Nvidia has built out an open-source robotics stack that covers the full development pipeline. Its Cosmos world models generate synthetic training data and simulate physical environments. Its GR00T models give robots the ability to reason through and execute complex tasks. And its Isaac frameworks handle the orchestration that ties training, simulation, and deployment together. Not everyone needs to train the robots from scratch, Huang says, and most people probably shouldn’t.
“If you gate pre-training, the field just never grows,” he says. “We should be able to provide a high-quality, state-of-the-art pre-trained model that anyone can go and take and fine tune for their own purposes.”
All of Nvidia’s open-source models live on Hugging Face, the open-source AI platform that has become the default place to share models and datasets. Hugging Face launched LeRobot, a community platform for robotics AI, in May 2024. Since its launch, the number of robotics datasets on the platform grew from 1,145 at the end of 2024 to more than 58,000 today, making it the single largest dataset category on the hub.
Hugging Face has also moved into hardware, acquiring robotics company Pollen Robotics.

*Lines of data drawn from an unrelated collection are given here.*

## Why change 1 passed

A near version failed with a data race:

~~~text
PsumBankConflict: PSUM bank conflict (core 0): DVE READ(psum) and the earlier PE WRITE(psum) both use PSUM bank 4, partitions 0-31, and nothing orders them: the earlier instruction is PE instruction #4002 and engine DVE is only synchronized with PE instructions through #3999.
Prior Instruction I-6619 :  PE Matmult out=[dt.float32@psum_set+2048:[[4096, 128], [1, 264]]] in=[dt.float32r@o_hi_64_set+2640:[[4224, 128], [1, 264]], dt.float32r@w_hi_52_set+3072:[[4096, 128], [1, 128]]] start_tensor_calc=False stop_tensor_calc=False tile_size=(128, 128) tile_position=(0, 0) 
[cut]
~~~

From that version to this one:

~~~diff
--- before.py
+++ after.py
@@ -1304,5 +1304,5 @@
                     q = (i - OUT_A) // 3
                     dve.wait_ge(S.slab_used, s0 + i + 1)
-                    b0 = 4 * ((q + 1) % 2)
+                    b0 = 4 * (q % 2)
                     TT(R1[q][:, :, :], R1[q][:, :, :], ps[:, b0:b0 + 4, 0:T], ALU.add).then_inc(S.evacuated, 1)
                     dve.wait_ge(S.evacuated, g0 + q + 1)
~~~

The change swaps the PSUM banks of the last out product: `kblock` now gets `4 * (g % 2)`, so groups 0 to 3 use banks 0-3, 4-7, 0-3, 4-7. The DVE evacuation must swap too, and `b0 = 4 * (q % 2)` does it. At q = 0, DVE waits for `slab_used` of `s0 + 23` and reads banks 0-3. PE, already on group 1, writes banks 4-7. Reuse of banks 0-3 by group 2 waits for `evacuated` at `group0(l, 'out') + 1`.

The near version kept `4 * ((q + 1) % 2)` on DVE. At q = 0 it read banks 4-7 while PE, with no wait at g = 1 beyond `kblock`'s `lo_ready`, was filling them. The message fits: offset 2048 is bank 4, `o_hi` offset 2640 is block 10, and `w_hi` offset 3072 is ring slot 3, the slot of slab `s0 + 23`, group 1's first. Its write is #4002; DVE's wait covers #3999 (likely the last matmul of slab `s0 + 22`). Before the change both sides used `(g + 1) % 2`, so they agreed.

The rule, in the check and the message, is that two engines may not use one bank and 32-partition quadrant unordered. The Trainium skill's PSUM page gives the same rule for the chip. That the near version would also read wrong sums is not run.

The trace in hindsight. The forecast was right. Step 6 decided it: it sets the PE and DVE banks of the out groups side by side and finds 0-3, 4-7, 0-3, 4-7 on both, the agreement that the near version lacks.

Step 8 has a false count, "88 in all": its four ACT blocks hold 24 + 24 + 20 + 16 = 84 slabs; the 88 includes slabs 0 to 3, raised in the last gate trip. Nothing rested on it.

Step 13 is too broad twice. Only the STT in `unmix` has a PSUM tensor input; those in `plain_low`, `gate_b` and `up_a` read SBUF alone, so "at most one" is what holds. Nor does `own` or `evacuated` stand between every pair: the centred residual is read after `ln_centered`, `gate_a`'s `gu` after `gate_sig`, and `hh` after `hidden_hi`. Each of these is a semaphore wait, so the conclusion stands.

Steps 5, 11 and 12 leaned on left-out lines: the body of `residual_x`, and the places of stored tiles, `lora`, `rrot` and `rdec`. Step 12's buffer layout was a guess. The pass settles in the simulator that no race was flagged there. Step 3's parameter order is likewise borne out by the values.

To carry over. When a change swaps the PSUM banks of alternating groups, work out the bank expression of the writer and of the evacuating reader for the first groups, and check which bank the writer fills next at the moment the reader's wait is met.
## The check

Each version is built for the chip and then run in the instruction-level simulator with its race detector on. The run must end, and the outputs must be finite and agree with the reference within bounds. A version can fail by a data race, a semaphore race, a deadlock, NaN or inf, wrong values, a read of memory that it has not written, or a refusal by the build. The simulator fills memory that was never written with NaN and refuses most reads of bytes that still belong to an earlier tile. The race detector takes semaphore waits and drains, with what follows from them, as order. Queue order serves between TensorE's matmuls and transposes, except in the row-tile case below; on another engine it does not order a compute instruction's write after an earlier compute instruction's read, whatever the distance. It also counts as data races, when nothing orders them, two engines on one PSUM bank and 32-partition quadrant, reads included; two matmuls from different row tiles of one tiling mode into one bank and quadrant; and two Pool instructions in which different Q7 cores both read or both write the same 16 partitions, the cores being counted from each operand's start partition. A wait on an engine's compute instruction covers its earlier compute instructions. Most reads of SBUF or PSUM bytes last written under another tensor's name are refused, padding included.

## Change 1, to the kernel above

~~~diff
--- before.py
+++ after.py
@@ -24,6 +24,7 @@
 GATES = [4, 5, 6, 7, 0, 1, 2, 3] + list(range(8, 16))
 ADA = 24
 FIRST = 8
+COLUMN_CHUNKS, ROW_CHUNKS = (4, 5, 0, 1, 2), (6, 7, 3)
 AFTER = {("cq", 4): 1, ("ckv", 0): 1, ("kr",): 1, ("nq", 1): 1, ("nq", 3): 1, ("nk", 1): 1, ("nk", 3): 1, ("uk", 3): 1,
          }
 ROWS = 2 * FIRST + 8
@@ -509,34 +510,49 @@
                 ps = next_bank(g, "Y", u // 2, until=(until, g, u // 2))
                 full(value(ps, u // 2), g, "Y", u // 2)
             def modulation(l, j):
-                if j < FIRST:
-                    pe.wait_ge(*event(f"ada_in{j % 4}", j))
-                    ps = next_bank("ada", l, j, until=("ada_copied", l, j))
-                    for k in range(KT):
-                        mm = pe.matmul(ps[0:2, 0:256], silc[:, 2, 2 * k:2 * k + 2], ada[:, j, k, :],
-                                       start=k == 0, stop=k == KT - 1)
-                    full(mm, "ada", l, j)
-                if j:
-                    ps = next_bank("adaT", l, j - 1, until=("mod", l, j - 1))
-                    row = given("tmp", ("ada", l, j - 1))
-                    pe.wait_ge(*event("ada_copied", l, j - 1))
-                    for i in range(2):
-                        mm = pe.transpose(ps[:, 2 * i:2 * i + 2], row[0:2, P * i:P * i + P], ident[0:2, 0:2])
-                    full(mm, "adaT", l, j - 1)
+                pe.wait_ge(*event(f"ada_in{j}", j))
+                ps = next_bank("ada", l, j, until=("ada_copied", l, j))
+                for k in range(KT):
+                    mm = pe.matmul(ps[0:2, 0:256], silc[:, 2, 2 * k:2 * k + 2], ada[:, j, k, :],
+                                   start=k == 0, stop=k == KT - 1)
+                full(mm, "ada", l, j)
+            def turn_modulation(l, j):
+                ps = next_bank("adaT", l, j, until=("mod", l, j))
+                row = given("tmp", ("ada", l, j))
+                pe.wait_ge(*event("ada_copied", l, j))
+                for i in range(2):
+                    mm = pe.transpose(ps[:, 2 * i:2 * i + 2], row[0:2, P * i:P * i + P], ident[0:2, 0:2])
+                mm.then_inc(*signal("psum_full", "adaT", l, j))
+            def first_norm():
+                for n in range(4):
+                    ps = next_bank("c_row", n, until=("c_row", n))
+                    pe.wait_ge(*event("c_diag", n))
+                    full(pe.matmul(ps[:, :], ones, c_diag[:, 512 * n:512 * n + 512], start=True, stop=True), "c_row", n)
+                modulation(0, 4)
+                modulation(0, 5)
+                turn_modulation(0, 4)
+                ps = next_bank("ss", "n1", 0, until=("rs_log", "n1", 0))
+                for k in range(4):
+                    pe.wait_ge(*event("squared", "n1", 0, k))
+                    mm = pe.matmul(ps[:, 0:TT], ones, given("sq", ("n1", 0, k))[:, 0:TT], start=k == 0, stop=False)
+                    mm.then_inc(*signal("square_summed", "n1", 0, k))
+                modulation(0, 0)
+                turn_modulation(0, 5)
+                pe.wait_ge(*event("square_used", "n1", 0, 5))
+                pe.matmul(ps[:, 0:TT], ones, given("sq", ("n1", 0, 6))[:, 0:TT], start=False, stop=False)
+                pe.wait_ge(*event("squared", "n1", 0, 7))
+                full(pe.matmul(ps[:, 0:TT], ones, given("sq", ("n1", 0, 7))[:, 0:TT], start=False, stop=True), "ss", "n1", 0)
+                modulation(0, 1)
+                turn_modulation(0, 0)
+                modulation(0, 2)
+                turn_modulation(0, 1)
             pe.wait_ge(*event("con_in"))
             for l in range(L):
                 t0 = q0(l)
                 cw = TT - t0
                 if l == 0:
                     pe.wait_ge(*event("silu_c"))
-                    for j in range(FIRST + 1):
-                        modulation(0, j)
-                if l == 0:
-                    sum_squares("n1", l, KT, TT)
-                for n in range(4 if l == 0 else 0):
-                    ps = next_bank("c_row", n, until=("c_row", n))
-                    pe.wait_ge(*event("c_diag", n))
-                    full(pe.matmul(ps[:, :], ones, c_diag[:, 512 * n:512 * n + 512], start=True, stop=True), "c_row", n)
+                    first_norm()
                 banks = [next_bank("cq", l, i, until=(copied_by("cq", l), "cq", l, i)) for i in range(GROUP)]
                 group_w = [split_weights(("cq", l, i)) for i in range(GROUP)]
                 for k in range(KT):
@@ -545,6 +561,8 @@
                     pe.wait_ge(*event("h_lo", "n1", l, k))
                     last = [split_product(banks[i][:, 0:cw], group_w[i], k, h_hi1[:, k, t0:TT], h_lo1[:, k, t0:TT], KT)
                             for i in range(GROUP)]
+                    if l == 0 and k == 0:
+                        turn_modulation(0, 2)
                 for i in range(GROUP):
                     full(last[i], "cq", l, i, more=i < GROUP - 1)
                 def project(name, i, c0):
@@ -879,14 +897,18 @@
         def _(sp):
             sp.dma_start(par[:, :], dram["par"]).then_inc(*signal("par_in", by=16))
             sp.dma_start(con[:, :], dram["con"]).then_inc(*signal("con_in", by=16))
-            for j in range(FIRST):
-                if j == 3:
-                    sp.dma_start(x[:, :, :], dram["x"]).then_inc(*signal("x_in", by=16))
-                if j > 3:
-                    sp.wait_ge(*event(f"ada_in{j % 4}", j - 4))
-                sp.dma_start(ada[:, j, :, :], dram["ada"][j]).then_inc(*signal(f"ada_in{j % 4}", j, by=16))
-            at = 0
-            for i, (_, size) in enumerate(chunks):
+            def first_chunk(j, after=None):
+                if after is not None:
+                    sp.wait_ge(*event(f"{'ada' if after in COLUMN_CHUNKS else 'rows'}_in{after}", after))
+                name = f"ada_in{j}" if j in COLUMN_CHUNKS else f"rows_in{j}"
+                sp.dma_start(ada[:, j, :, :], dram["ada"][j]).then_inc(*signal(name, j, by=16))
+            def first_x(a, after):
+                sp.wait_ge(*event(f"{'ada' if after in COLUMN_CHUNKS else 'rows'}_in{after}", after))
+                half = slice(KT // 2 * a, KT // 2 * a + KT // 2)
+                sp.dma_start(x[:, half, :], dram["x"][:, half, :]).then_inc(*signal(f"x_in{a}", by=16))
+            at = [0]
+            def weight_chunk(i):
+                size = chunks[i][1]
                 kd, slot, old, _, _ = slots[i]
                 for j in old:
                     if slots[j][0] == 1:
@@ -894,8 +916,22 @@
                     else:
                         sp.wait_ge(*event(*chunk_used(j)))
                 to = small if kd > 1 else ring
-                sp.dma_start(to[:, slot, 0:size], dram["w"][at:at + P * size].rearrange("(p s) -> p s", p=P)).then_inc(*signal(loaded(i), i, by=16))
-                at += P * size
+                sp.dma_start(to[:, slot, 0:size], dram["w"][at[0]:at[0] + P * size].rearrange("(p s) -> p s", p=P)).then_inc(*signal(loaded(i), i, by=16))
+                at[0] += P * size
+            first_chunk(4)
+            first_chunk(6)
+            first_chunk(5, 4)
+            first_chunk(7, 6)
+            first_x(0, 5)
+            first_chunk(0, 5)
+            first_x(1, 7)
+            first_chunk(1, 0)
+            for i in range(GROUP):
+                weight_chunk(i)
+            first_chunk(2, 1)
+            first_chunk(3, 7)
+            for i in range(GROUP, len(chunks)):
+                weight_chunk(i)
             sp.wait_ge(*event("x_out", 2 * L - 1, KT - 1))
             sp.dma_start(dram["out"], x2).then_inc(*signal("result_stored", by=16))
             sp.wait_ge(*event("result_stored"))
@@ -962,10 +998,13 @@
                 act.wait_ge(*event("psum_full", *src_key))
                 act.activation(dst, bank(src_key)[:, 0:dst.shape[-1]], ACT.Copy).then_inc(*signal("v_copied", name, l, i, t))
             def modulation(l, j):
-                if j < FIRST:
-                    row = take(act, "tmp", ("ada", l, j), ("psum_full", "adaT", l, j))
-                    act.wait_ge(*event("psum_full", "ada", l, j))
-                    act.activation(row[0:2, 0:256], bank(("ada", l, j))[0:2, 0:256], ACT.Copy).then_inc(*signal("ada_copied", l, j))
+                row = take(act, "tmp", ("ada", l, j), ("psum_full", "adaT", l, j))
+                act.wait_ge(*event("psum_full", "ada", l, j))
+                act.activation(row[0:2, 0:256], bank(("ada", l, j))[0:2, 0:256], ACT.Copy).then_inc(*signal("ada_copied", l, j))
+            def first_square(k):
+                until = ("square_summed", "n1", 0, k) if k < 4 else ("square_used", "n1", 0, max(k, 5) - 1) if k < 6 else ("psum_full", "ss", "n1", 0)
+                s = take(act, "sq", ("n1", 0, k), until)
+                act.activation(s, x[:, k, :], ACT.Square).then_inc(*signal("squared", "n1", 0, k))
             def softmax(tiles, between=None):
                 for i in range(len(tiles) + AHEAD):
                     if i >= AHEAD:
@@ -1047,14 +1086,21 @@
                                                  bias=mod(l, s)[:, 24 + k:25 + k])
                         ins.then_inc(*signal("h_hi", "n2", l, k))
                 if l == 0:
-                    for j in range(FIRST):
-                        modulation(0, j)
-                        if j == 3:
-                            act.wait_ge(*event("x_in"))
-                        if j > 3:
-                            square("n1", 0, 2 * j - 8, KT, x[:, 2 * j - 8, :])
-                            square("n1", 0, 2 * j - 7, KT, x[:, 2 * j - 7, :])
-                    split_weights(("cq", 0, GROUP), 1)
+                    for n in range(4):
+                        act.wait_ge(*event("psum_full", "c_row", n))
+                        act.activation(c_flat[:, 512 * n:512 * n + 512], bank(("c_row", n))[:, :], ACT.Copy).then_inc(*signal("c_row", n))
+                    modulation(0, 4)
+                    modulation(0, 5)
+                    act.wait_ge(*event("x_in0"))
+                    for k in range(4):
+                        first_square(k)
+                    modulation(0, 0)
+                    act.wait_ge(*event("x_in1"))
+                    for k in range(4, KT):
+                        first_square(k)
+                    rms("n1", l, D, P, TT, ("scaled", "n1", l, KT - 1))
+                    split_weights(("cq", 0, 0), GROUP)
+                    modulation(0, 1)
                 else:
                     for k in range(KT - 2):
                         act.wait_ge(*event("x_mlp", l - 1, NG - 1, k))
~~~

The acquisition came from a realization that software alone was not enough, according to Clement Delangue, Hugging Face’s CEO. The goal, as with the software, was to bring more people in.
The contributors to LeRobot include the biggest names in the industry, academic labs, and hobbyists building robots in their spare time. For instance, earlier this year, Alibaba released RynnBrain, an open-source foundation model for physical AI that the company claims outperforms comparable offerings from Google and Nvidia on benchmarks. That diversity of projects, Delangue says, is important.
“It is not just one model or one dataset or one hardware,” he says. “It is a lot of small contributions that everyone can be part of.”
Commercial incentives muddle the field
The stakes, Delangue says, go beyond convenience. A world where only a few proprietary systems control the robots in people’s homes is a concerning one. “Having robots at home that you don’t really understand, that you don’t really control, that a few people in Silicon Valley control is a scary thought,” he says. “Open source gives an alternative path.”
But getting there is not straightforward. The open sourcing happening now looks different from what produced ROS, which emerged largely from academics pooling their work with no commercial stake in the outcome. The biggest contributors today are companies with clear business reasons to want more people building on their platforms. That’s not necessarily a bad thing, says Bill Smart, a professor at Oregon State University, in Corvallis, who was part of the early open-source robotics community. But the incentives are worth being aware of.
He also worries that the lowered barrier to entry has a downside. Researchers coming from AI without a robotics background are sometimes solving problems the field already solved. A newcomer might spend a week training a neural network to move a robot’s hand from one point to another, unaware that the same task can be accomplished with a few lines of code using decades-old techniques. The incentives are not always pointing in the same direction as the progress.
Smart is not without hope though. Whatever the motives behind the open sourcing, he says, the effect is real. More people are in the field than ever before, the tools are genuinely easier to use, and the community is bigger and more diverse than anything that existed when ROS was getting started.
“Anyone can make a robot move now,” he says. “As an old tech guy, that makes me happy and sad, because I’m no longer special.”